### DATA RECORDS ###

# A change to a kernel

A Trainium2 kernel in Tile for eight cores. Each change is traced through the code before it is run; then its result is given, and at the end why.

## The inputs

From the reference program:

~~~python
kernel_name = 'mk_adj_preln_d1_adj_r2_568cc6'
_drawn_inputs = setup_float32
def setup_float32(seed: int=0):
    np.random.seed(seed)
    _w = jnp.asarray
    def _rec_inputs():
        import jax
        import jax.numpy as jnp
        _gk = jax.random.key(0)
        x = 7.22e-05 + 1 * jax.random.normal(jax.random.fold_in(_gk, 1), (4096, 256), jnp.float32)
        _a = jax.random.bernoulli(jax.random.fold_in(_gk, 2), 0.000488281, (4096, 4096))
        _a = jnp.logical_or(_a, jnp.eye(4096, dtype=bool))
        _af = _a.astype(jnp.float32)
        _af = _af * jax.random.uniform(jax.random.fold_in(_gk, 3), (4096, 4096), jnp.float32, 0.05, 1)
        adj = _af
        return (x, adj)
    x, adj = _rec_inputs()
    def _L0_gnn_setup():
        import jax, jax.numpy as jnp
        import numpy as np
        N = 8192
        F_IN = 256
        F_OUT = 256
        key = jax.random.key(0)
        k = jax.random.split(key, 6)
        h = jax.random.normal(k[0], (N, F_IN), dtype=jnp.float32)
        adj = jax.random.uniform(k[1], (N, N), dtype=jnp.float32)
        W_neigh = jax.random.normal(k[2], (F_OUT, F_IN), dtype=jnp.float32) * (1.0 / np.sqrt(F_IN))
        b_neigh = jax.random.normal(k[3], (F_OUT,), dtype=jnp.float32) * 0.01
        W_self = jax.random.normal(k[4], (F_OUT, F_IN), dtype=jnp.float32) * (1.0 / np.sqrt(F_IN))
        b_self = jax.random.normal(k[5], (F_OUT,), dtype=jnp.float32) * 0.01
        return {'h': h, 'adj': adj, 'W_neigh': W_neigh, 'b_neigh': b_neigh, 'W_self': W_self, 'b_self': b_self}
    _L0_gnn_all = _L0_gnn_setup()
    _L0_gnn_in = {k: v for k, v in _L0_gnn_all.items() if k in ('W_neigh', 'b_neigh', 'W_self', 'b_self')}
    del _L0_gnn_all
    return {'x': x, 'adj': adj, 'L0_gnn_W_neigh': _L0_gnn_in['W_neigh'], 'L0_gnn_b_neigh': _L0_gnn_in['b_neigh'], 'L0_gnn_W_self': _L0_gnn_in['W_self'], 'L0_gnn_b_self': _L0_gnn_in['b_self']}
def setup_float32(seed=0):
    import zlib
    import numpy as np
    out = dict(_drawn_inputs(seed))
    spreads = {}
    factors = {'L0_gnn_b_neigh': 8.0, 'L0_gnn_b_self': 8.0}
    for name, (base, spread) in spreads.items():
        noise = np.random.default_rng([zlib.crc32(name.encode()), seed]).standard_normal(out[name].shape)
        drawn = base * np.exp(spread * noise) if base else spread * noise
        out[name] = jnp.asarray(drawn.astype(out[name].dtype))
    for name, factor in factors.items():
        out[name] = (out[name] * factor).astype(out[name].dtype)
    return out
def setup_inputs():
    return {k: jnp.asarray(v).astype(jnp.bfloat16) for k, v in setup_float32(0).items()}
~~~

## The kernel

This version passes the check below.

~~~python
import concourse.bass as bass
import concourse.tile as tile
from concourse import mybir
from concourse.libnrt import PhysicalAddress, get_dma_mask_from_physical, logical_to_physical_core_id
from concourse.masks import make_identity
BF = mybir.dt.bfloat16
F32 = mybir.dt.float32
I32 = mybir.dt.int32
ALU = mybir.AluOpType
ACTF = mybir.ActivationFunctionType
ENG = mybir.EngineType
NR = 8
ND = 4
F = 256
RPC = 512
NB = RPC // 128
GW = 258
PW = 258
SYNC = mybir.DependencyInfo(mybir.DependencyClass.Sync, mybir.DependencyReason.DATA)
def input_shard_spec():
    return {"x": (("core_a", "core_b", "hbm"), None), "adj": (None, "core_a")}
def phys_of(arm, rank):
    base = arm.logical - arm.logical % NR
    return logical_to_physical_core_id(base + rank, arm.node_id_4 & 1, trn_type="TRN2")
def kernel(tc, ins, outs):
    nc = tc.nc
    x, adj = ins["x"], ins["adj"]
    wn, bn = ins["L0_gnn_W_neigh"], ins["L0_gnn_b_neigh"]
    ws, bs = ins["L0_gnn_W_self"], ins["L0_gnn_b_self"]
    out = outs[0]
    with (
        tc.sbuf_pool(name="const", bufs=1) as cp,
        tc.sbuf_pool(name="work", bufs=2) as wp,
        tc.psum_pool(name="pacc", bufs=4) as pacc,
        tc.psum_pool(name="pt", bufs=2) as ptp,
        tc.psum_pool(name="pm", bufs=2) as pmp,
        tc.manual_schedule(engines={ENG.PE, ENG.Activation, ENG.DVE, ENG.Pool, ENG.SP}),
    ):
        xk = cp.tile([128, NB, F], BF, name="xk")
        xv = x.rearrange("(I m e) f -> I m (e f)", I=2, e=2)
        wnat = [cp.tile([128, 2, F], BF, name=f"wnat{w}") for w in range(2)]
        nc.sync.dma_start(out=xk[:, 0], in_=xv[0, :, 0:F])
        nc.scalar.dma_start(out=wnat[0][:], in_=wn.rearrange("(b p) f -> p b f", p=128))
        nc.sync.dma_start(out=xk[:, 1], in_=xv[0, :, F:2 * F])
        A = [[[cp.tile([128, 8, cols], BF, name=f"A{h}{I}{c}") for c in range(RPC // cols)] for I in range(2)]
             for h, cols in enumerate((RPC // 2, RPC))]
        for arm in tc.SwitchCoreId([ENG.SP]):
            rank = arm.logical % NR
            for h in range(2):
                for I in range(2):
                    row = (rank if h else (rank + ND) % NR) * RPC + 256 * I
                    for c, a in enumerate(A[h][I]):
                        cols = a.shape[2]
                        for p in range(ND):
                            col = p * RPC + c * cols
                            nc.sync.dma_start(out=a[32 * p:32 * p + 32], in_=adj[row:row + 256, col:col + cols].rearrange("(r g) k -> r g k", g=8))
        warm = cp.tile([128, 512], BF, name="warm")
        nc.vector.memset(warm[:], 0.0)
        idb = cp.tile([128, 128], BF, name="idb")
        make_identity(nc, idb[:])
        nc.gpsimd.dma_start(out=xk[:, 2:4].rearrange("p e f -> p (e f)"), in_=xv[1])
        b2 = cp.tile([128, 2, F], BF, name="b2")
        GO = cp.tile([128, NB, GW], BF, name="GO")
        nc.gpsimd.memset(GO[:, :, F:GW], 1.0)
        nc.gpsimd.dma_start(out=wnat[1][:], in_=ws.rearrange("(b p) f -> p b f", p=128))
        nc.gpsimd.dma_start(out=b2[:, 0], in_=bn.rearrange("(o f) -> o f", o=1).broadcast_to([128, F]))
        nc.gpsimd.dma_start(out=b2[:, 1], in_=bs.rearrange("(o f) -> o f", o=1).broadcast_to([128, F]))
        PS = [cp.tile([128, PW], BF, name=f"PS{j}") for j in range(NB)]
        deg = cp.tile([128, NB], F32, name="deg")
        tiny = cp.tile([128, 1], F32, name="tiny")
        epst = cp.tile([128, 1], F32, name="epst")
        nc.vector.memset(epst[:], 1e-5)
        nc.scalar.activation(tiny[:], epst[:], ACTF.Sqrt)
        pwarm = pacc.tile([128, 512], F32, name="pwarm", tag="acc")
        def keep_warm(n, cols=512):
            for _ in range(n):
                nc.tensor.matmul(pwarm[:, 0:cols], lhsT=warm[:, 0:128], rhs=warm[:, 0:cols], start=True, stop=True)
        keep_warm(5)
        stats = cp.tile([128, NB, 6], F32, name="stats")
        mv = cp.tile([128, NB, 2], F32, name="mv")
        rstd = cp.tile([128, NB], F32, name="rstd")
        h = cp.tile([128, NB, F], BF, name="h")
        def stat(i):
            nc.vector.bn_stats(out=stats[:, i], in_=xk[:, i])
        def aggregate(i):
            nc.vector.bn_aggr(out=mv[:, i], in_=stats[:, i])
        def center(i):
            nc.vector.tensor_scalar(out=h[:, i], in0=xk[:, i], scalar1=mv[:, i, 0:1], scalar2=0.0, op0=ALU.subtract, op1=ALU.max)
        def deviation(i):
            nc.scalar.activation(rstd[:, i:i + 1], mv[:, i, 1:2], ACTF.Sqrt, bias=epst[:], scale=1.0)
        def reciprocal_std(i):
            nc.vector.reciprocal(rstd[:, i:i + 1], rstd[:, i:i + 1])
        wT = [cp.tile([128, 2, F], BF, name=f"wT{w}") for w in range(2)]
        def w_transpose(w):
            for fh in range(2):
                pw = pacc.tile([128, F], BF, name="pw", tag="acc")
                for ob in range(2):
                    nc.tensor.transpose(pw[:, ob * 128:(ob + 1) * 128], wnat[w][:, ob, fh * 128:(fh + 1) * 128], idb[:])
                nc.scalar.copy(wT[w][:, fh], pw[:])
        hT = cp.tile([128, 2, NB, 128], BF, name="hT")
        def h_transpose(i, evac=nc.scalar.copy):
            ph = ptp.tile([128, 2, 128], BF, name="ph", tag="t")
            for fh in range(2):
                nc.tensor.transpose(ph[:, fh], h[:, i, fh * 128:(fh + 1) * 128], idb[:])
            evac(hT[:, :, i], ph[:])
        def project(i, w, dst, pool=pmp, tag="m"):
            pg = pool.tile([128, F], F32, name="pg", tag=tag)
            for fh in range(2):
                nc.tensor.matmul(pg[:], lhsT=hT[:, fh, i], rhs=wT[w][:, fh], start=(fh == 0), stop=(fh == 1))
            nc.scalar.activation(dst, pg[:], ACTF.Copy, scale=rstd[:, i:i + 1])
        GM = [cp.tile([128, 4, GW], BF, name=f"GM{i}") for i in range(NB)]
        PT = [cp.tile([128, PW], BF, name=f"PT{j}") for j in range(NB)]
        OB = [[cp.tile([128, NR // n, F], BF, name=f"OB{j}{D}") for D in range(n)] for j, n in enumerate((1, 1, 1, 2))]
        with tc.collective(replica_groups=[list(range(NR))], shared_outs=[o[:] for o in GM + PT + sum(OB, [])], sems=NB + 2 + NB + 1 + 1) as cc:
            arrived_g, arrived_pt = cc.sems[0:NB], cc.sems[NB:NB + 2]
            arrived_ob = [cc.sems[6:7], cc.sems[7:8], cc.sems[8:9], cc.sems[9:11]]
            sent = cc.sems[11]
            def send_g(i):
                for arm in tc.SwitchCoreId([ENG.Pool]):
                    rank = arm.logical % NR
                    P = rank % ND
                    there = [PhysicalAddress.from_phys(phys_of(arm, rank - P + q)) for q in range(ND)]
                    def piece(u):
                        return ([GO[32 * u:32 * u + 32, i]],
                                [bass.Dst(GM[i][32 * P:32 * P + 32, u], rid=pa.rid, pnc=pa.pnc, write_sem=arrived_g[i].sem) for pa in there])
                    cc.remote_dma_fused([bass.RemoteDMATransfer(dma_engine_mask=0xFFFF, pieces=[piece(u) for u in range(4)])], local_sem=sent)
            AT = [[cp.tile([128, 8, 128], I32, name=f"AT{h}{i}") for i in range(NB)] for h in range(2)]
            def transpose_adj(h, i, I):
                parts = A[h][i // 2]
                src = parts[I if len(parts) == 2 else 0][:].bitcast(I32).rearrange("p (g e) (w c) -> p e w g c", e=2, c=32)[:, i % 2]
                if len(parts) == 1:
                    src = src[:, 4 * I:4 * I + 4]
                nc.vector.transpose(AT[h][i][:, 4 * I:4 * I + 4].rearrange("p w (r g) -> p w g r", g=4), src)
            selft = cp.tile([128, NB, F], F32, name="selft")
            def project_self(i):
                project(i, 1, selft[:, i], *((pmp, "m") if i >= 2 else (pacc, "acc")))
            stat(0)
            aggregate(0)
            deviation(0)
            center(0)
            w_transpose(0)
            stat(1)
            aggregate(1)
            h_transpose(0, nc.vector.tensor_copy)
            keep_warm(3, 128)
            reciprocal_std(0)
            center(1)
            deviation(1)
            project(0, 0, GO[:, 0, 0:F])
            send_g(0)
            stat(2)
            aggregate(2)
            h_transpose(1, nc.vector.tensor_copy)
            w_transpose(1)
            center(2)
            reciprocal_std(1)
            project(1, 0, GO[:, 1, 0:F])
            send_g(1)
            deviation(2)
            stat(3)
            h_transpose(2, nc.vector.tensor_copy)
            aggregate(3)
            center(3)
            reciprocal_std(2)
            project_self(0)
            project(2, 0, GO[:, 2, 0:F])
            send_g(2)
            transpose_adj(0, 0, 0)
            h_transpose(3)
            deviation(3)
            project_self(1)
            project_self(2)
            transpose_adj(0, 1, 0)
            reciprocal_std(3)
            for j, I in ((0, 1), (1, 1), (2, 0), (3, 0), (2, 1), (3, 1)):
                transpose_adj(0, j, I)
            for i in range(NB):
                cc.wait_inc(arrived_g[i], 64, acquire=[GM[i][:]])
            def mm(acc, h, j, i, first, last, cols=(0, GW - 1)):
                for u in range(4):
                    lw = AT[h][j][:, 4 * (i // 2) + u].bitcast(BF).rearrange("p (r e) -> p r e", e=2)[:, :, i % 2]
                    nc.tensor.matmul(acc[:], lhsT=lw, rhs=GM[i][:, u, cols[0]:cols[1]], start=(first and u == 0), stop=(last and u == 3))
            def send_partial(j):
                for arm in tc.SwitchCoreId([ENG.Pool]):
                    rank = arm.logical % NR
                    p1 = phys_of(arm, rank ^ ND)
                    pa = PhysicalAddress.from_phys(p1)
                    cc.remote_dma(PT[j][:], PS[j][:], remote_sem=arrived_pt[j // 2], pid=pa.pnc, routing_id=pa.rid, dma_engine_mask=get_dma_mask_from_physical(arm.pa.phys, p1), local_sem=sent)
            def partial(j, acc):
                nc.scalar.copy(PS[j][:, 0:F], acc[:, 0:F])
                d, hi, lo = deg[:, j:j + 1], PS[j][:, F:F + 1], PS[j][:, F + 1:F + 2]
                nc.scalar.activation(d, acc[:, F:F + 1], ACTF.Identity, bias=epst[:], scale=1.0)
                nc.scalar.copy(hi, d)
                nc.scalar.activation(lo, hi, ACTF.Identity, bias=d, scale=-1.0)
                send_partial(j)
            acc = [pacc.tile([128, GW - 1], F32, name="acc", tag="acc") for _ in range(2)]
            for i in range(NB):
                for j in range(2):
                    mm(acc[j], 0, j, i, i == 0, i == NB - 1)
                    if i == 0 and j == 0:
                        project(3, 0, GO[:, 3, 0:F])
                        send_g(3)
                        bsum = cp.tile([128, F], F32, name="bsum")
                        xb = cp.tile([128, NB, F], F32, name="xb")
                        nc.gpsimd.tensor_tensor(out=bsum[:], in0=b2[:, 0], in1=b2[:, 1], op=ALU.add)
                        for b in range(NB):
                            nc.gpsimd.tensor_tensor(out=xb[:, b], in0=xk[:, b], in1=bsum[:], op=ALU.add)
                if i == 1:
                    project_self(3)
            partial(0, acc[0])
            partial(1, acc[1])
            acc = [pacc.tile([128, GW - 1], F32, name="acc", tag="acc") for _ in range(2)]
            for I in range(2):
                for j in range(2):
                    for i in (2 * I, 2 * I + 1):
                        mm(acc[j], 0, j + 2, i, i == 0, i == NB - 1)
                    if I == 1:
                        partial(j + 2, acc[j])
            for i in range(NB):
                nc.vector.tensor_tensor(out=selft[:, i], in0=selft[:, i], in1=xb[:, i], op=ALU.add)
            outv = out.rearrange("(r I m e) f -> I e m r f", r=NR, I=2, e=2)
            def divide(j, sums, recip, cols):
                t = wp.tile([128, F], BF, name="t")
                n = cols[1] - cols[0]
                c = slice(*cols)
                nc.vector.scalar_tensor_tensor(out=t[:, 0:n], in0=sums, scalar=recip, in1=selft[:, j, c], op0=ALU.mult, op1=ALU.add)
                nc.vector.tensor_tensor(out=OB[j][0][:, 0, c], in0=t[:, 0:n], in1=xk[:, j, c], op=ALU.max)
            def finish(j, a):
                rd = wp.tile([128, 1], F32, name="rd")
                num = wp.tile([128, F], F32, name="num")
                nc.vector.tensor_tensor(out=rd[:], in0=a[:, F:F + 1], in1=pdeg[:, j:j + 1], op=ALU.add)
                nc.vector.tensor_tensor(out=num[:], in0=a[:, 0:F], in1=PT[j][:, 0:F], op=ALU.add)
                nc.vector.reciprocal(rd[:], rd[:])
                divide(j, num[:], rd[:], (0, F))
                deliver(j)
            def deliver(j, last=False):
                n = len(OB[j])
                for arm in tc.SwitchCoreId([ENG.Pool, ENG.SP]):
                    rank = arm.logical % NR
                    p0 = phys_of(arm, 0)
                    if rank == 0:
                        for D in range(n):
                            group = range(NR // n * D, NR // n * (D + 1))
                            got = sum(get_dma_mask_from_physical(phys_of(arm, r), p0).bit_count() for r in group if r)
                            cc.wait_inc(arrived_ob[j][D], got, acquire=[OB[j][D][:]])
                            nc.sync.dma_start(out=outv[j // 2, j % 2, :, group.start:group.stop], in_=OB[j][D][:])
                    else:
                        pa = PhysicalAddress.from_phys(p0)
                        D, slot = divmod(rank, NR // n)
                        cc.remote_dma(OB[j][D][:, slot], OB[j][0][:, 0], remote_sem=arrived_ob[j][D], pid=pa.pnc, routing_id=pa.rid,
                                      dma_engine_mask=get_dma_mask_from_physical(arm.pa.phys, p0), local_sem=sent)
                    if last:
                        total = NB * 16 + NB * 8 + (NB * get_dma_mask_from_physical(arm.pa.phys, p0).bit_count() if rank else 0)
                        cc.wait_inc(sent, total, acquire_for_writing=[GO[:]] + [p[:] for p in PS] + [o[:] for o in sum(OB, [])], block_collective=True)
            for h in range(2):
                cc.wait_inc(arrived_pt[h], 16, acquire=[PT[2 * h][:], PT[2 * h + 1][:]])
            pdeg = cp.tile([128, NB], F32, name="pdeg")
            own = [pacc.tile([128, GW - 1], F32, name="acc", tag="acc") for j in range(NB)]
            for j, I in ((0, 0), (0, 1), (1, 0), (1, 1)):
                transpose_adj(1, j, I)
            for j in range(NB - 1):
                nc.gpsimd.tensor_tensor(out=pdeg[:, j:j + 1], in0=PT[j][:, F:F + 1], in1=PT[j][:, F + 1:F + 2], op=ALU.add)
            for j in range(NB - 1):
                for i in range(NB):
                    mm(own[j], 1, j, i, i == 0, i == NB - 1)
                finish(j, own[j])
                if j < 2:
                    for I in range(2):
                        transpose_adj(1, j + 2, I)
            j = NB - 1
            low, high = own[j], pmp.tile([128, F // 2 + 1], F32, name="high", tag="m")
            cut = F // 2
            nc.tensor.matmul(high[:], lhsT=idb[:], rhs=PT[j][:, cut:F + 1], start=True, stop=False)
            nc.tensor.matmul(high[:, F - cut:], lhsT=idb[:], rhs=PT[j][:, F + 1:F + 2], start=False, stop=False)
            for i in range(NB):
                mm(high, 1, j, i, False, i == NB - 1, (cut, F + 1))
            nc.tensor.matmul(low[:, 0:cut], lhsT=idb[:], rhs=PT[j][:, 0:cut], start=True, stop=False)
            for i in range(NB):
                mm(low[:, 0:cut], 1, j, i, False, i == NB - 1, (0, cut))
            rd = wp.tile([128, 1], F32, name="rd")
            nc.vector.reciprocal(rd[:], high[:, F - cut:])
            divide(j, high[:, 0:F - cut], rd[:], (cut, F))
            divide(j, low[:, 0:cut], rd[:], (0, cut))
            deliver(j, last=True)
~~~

###

WORK INSTRUCTION:
Could you set down, exactly as written, the lines above between the one holding "w_transpose(0)" and the one holding "lw = AT[h][j][:, 4", inclusive, and nothing more?

RESPONSE TO THE EXERCISE:
            w_transpose(0)
            stat(1)
            aggregate(1)
            h_transpose(0, nc.vector.tensor_copy)
            keep_warm(3, 128)
            reciprocal_std(0)
            center(1)
            deviation(1)
            project(0, 0, GO[:, 0, 0:F])
            send_g(0)
            stat(2)
            aggregate(2)
            h_transpose(1, nc.vector.tensor_copy)
            w_transpose(1)
            center(2)
            reciprocal_std(1)
            project(1, 0, GO[:, 1, 0:F])
            send_g(1)
            deviation(2)
            stat(3)
            h_transpose(2, nc.vector.tensor_copy)
            aggregate(3)
            center(3)
            reciprocal_std(2)
            project_self(0)
            project(2, 0, GO[:, 2, 0:F])
            send_g(2)
            transpose_adj(0, 0, 0)
            h_transpose(3)
            deviation(3)
            project_self(1)
            project_self(2)
            transpose_adj(0, 1, 0)
            reciprocal_std(3)
            for j, I in ((0, 1), (1, 1), (2, 0), (3, 0), (2, 1), (3, 1)):
                transpose_adj(0, j, I)
            for i in range(NB):
                cc.wait_inc(arrived_g[i], 64, acquire=[GM[i][:]])
            def mm(acc, h, j, i, first, last, cols=(0, GW - 1)):
                for u in range(4):
                    lw = AT[h][j][:, 4 * (i // 2) + u].bitcast(BF).rearrange("p (r e) -> p r e", e=2)[:, :, i % 2]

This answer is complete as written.